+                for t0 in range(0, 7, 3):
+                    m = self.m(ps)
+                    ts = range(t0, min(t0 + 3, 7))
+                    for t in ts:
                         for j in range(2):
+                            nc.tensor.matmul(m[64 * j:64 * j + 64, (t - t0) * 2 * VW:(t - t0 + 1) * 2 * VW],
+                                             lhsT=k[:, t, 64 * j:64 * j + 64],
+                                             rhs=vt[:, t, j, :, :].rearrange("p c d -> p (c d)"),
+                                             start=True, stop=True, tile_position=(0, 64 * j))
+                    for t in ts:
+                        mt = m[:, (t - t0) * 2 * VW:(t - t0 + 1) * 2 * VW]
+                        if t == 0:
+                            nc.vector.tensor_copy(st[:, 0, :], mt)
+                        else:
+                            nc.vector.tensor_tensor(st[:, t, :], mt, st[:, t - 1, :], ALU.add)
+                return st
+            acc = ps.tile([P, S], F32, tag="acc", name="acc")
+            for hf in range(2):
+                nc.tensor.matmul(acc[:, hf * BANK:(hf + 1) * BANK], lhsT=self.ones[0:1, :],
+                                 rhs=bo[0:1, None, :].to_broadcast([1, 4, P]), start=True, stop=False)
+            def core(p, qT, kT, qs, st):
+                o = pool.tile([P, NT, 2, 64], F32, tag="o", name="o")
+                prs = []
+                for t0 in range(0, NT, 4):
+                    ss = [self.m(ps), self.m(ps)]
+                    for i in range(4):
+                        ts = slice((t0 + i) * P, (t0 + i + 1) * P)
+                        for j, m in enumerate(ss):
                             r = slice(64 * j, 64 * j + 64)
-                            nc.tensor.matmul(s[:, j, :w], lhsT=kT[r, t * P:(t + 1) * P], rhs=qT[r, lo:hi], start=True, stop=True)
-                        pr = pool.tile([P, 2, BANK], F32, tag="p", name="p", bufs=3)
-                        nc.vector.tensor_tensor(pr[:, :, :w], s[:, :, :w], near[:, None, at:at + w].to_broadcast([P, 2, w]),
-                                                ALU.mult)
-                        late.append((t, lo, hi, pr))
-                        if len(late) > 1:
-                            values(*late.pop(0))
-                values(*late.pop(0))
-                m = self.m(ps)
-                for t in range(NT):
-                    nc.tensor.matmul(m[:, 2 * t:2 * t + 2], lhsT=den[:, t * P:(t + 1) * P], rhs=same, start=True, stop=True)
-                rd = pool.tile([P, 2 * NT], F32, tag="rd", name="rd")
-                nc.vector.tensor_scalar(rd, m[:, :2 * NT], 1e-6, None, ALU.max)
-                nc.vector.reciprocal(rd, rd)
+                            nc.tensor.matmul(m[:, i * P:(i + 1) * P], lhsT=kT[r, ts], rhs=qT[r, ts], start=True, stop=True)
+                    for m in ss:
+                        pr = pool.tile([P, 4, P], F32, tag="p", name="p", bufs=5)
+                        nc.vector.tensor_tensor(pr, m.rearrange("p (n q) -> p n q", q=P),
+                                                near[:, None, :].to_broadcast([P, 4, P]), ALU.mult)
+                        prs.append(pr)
---
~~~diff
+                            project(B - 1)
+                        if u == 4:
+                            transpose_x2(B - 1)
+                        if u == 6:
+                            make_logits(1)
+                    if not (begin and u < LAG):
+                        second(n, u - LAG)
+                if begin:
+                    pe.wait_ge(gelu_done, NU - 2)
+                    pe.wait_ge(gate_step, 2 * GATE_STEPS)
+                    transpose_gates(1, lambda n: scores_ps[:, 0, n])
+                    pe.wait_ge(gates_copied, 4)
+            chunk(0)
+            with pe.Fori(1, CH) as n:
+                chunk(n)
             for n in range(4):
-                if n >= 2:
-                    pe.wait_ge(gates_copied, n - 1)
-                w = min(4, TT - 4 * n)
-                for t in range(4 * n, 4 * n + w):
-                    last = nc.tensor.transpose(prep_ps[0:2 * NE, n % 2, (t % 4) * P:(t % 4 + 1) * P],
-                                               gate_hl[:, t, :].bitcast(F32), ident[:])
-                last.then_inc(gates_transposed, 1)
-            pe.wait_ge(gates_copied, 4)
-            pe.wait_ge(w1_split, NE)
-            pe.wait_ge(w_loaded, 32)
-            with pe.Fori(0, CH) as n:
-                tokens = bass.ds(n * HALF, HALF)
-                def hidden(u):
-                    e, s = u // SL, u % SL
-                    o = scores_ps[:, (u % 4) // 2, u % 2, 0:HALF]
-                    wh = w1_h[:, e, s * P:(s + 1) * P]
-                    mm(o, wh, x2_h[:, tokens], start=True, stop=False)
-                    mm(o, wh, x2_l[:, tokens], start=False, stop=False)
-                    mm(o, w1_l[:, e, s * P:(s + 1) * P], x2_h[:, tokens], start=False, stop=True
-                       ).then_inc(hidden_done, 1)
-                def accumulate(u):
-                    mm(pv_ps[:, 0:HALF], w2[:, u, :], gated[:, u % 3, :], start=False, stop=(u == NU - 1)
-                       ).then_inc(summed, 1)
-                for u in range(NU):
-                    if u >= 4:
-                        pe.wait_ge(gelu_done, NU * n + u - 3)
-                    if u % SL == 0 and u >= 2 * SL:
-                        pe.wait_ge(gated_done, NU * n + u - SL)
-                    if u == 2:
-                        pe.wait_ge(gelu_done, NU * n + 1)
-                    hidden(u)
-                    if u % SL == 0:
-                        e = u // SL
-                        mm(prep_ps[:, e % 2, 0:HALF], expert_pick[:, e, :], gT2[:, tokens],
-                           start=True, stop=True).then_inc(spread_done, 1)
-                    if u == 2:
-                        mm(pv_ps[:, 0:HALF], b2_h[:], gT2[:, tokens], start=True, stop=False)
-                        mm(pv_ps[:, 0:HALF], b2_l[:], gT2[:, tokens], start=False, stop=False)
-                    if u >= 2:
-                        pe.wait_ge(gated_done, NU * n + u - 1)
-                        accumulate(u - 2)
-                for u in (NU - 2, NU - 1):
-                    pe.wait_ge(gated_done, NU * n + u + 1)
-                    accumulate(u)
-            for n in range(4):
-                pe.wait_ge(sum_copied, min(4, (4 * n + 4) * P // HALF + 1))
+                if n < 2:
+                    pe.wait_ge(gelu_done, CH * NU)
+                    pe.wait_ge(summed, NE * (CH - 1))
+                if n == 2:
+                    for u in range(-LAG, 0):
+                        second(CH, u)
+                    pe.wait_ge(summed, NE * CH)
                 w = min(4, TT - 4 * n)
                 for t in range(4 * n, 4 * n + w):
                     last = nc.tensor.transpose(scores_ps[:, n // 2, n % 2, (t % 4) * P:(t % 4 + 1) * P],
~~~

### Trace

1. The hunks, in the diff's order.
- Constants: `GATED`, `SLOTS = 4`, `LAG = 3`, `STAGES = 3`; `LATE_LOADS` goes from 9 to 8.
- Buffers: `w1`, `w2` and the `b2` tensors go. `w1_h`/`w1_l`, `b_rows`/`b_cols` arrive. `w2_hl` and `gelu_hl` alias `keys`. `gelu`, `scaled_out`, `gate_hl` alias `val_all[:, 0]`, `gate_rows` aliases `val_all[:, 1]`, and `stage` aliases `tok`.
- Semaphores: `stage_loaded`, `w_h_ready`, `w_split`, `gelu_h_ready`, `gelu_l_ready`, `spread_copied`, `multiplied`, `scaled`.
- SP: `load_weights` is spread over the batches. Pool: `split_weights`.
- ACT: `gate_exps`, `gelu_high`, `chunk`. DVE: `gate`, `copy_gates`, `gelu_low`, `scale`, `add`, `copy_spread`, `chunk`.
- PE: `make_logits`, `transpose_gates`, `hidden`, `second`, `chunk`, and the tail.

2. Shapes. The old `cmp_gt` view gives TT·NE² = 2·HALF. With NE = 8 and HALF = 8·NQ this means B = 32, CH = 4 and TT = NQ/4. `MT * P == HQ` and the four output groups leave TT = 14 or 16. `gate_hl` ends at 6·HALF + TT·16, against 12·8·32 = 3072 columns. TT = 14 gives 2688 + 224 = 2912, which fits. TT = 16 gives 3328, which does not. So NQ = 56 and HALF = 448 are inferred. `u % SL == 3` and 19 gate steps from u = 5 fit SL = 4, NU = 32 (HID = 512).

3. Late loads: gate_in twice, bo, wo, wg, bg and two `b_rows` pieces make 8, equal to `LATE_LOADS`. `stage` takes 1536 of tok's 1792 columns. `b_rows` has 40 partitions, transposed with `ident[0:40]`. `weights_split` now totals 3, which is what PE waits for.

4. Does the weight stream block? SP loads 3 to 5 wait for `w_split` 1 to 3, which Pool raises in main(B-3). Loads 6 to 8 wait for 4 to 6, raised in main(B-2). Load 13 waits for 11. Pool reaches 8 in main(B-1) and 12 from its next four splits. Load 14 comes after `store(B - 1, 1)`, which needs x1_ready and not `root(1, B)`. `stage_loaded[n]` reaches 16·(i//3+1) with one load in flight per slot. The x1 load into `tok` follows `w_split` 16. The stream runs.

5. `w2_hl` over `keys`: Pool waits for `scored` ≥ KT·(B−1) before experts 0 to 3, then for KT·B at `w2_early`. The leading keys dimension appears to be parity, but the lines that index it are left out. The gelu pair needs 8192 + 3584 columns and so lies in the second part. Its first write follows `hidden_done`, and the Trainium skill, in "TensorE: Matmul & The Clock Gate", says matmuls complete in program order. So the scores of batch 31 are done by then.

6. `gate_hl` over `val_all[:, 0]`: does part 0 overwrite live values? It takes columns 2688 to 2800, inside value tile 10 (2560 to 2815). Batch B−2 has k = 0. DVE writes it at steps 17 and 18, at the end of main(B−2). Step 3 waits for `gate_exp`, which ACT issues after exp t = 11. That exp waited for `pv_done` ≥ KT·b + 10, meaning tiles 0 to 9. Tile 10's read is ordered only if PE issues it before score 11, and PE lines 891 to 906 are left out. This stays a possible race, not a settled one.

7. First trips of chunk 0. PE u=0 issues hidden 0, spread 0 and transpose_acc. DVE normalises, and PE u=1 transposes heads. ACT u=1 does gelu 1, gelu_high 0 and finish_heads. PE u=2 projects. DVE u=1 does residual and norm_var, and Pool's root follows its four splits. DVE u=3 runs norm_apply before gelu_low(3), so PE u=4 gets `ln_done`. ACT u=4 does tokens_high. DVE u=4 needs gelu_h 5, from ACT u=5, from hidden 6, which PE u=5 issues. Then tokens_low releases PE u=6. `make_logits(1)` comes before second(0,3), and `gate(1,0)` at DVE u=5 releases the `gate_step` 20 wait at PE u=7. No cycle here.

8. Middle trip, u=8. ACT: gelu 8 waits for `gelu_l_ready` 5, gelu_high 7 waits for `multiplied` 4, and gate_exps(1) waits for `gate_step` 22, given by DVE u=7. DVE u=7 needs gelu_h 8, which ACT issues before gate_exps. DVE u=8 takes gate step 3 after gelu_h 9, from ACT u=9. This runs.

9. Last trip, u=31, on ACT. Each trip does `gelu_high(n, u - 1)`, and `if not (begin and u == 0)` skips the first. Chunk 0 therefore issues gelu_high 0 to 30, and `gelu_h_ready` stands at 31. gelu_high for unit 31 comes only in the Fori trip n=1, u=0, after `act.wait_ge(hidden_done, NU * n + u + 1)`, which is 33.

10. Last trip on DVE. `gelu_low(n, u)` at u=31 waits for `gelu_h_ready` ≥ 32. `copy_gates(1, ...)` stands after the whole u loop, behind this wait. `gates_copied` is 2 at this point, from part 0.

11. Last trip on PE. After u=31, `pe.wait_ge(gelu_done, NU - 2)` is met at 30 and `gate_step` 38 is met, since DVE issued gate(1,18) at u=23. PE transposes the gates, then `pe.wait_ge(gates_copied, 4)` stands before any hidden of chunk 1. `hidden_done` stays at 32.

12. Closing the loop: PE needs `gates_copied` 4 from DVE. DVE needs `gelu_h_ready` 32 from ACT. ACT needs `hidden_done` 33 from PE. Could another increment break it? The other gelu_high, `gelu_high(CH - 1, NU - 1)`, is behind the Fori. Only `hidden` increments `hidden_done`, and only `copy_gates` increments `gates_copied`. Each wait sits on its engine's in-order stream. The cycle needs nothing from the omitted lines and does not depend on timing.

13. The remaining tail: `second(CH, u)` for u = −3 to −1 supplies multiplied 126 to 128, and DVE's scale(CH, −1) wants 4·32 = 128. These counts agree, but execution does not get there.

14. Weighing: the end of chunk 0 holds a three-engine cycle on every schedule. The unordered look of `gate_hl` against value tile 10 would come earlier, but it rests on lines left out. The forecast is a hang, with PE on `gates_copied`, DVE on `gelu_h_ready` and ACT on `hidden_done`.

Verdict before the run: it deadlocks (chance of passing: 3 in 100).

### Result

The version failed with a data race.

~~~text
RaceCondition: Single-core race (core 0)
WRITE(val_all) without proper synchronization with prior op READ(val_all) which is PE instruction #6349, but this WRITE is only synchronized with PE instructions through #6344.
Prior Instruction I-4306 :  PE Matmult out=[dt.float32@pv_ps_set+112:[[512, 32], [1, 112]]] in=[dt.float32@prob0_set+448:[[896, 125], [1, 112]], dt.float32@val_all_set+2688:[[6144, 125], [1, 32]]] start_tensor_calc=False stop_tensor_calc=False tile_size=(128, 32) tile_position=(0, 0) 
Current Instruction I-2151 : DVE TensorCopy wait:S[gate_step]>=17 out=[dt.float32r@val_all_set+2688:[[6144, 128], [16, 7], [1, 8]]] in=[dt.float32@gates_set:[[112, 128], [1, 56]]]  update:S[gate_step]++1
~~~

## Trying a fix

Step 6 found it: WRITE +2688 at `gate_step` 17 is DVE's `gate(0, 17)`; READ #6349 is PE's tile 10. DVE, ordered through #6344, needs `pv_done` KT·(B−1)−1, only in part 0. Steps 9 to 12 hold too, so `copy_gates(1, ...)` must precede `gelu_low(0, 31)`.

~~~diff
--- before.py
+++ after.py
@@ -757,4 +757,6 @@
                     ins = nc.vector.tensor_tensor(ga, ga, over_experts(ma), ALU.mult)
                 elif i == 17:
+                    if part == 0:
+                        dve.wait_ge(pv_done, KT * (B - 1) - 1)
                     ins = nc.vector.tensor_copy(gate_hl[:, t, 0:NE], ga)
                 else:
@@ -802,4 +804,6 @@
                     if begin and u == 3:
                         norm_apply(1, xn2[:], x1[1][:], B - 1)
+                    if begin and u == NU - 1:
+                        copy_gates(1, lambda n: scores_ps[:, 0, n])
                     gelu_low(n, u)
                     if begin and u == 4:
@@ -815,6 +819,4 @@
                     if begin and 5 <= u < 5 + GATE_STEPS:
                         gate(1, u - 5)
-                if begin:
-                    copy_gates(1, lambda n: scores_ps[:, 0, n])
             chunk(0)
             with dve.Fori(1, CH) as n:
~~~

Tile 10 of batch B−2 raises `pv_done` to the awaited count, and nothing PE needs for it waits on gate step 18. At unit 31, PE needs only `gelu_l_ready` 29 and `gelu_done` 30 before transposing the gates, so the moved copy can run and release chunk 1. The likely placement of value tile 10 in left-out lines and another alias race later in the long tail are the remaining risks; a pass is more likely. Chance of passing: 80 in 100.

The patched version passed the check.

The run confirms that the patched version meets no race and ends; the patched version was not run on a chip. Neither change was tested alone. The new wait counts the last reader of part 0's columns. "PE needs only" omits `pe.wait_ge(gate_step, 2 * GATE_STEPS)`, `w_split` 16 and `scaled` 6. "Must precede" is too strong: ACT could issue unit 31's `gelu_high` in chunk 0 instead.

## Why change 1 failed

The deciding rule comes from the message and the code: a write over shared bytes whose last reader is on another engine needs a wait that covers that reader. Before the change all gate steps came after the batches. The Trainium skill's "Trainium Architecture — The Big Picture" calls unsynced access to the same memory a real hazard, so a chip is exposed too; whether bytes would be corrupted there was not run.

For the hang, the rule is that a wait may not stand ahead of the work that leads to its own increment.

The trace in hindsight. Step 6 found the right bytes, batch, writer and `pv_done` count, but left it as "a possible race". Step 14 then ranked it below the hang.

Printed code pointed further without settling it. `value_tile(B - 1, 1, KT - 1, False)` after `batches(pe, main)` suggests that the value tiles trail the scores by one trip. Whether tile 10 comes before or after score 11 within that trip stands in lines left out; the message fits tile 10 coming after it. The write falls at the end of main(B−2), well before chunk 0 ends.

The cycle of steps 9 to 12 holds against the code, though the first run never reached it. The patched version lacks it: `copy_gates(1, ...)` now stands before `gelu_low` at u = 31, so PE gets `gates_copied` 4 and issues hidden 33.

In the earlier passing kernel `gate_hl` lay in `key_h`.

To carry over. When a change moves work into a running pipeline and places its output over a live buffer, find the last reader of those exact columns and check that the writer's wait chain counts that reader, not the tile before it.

> TASK BRIEF: Give the exact lines, and only those, from the line containing "The version failed with a data race." through the line containing "WRITE(val_all) without proper" in the entries above.

> PROBLEM SOLUTION:
The version failed with a data race.

~~~text
RaceCondition: Single-core race (core 0)
WRITE(val_all) without proper synchronization with prior op READ(val_all) which is PE instruction #6349, but this WRITE is only synchronized with PE instructions through #6344.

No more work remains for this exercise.